The actor object activates a thread as part of its
startup
code, which can consume resources and take some time.
Creation of a thread is not free or
instantaneous.
Be sure that the two APIs
LongProcess1()
and LongProcess2()
are indeed "long" compared to thread
creation,
or you will be wasting your time with this implementation.
Another example calculating a list of primes using a pipeline of actors is included in the sample code.
Limitations of the Actor Programming Model
To be complete, here are some of the realities of the Actor model:
- Use of actors reduces mechanisms for race conditions but does not eliminate them. Data race conditions are possible if the messages or underlying logic touched by the actor objects includes mutable shared objects.

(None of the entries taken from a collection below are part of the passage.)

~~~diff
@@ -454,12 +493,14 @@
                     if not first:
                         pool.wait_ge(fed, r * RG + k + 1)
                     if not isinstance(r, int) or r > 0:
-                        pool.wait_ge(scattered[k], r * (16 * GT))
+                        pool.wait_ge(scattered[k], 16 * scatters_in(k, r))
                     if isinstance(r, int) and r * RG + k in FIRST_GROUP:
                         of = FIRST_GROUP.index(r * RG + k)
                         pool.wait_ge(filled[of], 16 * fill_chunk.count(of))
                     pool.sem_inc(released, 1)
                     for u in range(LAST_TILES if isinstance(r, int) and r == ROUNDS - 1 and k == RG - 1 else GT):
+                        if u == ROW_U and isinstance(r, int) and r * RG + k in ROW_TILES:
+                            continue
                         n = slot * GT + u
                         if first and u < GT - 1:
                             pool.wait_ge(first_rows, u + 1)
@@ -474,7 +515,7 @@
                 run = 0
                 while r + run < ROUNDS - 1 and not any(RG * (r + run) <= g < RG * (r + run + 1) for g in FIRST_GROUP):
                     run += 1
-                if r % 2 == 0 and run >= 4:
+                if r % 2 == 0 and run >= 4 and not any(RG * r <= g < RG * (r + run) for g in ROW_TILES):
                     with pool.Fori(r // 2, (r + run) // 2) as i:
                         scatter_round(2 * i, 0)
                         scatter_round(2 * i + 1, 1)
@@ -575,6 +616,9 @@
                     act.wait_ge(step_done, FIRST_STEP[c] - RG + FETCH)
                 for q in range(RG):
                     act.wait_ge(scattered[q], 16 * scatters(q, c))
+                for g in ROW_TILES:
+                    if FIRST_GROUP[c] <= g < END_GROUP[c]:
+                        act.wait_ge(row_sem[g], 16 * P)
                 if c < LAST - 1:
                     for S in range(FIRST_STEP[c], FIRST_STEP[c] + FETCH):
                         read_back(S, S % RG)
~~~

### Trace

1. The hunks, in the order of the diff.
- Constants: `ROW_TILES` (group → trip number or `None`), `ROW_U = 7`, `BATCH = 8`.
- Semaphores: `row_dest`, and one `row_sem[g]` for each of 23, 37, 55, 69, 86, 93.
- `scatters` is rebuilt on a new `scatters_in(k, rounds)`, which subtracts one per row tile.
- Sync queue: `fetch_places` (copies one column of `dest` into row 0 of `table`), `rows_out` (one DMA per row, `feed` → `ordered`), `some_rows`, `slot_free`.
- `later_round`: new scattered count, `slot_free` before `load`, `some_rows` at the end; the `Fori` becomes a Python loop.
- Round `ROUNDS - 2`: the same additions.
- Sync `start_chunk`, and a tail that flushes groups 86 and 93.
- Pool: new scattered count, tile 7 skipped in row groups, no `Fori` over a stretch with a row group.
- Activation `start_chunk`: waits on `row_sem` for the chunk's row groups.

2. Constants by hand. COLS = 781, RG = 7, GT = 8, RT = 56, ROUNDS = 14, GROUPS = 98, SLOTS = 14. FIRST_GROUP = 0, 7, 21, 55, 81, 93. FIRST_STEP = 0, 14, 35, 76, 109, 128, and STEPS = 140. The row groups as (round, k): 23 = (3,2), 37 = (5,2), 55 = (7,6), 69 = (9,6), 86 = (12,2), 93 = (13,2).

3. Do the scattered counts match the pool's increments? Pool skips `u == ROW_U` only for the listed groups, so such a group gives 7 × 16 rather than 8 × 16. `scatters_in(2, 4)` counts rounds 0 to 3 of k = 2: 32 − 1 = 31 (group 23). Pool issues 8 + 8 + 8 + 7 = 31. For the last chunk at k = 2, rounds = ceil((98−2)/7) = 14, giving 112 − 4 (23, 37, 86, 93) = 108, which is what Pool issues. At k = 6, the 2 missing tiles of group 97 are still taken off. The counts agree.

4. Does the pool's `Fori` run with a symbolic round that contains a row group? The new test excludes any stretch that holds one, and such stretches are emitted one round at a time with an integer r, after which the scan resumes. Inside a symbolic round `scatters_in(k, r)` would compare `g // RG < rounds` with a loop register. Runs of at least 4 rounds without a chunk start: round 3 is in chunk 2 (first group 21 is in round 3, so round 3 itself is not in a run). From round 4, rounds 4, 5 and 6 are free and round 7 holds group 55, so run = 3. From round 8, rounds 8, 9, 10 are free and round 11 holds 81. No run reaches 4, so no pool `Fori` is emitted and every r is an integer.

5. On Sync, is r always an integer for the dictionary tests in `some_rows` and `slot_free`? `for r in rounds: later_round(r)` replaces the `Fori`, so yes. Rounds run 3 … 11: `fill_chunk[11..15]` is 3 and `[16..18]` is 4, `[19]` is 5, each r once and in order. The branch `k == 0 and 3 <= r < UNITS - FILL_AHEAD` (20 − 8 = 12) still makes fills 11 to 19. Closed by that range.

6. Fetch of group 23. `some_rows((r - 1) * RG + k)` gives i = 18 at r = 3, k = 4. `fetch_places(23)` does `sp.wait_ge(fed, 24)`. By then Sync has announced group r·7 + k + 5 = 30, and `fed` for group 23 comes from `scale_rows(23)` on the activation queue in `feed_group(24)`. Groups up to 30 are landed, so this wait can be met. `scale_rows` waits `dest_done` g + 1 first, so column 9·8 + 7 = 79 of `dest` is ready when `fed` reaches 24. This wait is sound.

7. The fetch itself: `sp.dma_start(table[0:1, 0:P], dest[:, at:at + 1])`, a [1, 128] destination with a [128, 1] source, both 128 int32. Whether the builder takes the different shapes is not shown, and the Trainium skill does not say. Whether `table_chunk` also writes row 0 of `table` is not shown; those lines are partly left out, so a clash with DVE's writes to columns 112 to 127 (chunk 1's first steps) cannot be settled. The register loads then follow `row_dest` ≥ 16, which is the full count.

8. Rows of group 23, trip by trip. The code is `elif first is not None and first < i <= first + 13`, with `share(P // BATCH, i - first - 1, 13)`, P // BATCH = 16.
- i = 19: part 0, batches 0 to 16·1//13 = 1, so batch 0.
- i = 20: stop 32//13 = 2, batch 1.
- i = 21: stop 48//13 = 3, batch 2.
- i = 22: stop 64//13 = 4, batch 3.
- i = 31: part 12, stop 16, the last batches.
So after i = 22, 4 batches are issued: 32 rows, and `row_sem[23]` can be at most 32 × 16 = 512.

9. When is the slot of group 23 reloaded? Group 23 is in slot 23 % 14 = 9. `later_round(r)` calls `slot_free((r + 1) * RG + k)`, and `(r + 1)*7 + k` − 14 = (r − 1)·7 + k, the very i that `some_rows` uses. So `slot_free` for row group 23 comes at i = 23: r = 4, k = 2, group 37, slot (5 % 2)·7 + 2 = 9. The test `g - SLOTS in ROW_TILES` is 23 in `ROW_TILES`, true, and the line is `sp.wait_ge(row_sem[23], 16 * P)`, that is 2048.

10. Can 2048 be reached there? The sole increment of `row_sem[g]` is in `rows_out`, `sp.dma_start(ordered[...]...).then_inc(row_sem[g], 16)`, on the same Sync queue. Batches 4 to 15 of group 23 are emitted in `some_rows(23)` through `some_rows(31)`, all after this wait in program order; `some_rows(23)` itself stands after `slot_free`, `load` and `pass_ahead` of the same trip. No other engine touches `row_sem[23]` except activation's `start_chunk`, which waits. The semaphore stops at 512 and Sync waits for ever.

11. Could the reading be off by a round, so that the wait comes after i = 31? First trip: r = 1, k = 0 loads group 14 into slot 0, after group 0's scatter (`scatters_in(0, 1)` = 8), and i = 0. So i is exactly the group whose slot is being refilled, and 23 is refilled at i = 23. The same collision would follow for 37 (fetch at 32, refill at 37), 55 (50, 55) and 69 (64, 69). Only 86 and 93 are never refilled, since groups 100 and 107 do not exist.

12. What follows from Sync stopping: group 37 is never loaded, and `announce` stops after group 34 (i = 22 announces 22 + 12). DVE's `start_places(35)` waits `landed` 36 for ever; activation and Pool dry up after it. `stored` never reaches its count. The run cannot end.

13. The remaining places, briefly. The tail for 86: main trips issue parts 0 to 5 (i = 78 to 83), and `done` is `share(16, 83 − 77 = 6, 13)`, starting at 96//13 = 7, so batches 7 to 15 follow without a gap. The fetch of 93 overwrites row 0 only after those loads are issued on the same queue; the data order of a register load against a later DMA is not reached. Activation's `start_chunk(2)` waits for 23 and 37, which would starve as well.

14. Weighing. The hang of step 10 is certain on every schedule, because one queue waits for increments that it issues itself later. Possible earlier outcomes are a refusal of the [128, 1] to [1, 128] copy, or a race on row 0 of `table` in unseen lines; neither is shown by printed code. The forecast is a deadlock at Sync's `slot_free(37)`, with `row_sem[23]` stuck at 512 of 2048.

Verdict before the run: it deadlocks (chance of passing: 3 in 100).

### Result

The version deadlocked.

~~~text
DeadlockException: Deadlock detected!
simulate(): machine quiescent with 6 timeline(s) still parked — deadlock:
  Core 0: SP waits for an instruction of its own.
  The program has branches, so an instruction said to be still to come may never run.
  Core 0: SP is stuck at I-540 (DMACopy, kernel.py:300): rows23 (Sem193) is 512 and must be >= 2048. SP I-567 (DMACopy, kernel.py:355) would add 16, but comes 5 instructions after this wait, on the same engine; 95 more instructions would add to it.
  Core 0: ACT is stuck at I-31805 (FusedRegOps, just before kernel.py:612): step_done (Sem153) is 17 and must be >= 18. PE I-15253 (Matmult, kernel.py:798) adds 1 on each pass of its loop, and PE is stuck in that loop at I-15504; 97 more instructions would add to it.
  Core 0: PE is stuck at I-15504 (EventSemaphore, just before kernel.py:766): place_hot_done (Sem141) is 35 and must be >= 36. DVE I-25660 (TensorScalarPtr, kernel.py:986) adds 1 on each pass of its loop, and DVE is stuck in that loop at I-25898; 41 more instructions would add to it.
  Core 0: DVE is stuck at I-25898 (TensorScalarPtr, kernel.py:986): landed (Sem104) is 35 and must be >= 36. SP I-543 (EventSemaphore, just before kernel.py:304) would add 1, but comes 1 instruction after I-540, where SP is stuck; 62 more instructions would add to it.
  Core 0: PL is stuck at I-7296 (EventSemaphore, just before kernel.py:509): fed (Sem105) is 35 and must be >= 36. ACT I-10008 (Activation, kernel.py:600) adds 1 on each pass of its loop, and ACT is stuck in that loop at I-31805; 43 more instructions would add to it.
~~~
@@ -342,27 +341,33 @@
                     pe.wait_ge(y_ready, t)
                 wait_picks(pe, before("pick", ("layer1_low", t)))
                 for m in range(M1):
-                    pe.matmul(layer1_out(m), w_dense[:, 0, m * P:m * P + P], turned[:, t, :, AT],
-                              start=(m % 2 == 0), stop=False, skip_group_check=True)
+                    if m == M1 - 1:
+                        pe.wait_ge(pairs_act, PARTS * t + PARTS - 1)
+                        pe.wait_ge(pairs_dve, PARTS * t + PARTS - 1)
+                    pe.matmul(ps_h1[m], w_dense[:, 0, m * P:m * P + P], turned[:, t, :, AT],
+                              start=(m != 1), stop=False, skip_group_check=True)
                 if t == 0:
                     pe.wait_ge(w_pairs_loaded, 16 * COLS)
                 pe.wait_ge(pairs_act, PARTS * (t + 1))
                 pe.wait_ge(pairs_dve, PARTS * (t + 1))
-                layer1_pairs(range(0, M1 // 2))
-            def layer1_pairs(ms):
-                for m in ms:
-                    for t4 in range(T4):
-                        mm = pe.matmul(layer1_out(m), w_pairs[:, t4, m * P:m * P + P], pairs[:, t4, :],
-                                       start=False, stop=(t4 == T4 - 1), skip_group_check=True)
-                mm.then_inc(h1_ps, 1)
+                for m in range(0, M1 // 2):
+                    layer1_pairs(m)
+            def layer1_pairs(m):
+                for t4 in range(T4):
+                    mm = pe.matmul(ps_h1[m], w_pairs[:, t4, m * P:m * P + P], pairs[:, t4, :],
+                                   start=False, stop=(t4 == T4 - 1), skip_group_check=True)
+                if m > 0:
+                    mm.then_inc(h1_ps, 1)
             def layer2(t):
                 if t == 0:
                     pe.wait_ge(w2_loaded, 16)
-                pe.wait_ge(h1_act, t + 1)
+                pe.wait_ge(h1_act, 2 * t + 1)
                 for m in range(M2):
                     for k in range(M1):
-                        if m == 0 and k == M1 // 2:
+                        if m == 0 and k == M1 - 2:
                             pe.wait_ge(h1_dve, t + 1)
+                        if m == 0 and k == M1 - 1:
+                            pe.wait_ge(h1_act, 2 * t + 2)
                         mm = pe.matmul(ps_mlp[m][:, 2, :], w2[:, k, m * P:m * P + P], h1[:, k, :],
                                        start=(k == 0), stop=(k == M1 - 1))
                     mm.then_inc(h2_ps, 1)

Implementation of truly concurrent data structures is non-trivial. The actor model improves on some of these issues, but does not solve all of the problems.
- Deadlocks are possible under a number of situations.
- The Actor model implements message passing in the direction of the actor, but does not facilitate sending a request and receiving a specific status or a reply to a request. Synchronous replies require some sort of blocking logic. For information on objects which can provide this behavior, look at "futures".
Footnotes
- Source: http://dl.acm.org/citation.cfm?id=1624804
- Actors can actually execute in a computer network or as multiple processes in separate address spaces. In this article, I consider actors on a single machine in one address space with multiple threads.
- There is also some work describing a "pause" and "resume" feature which is not considered here.
- Some reference information does not guarantee this detail. For purposes of this article, it will be assumed to be the case.
- Source: http://gee.cs.oswego.edu/dl/papers/fj.pdf
Points of Interest
I have seen various comments on the Actor Programming Model on the web, including some detractors. I have been very happy with the functionality this model presents. I hope you enjoy it!
In my coding travels, I have used the actor model as a logging class, a buffered I/O handler (both input and output) and as an iterative problem solver. I love it!
As stated above, this code was developed with VS2010 on Win32. I am interested in validation of the code with other compilers and other platforms. Perhaps leave comments below if you have used it with success on another platform.
History
- 2012/10/20 Initial version.
- 2012/10/27 Reinstate lost bullet points, add missing Join() call, fix footnote reference.